Life Is Not Fair
The value of fairness has a lot to answer for.
More than a value, in fact.
The psychologist Jonathan Haidt identifies fairness as one of the six moral foundations that all humans have, across cultures, political differences and more. How that fairness shows up and how important it is for each of us can differ, but its presence can spike things in us.
Of course it can. According to Haidt's work, it seems to be one of the six most important areas of morality for each and every human. And partly, it is genetically coded. Like many aspects of our psychology, the moral foundations might be described not as hardwired, but as pre-wired. There is some initial genetic predisposition, then affected and moulded by the many years of our life experience.
And at the foundation of that pre-wiring, is - among other things - fairness.

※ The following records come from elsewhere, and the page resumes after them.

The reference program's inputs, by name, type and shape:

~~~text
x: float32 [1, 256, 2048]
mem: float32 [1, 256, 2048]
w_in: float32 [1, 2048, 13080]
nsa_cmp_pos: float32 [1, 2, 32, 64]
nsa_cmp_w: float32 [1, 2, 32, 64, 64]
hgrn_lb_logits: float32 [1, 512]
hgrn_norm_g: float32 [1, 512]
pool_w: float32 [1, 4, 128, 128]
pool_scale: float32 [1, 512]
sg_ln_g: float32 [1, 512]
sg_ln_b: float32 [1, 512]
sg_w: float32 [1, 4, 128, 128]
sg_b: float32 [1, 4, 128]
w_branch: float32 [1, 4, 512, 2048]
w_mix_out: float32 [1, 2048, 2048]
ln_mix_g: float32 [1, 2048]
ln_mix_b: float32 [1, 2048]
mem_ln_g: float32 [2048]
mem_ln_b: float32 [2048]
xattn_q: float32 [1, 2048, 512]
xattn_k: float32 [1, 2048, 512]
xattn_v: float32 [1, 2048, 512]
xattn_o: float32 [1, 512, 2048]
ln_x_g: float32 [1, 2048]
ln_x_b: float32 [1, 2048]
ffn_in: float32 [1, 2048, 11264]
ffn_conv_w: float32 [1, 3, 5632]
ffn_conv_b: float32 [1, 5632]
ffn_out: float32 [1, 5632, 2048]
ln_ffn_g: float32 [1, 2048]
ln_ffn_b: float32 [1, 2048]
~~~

Few things pull me out of my normal centred self like perceived injustice against me.
My sister once observed that few things frightened her more than being incorrectly found guilty of a crime.
The fury of the Twitter activist, railing against what they see as injustice with ever increasing fury and vitriol, is a sight to behold.
The quest for equality - itself a form of fairness - is among the biggest political conversations of the last century and more.
And yet, as my dad would often say, with his mother's voice in his ears, life is not fair.
She knew that better than most. The romantic and snappy story of meeting her husband (my grandfather) at a dance in East Yorkshire melded into the tragedy and trauma of his life-threatening accident, paralysis and eventual death, leaving her and two young sons behind.
Life is not fair.
And yet it should be.
That's what our moral foundations teach us. Evolved to be pre-wired that way, presumably, to give humans the competitive advantage of cooperation.
It took me a long time to see that fairness comes in different flavours. Equality is one (and even that can have many applications and interpretations). Proportionality is another: do we get what our contribution deserves?
I only have to slow down in the middle of an email exchange with a supplier to see my sense of injustice triggered. In fact, I didn't need to slow down, I could feel it in my chest.
For those of you who haven't read Haidt's work (or indeed Daniel Kahneman, or many other behavioural psychologists), what happens after our intuitions are triggered is that our rational brain explains them.
But deep down, what we are looking for is something intuitive. Intuitions, as Haidt says, come first.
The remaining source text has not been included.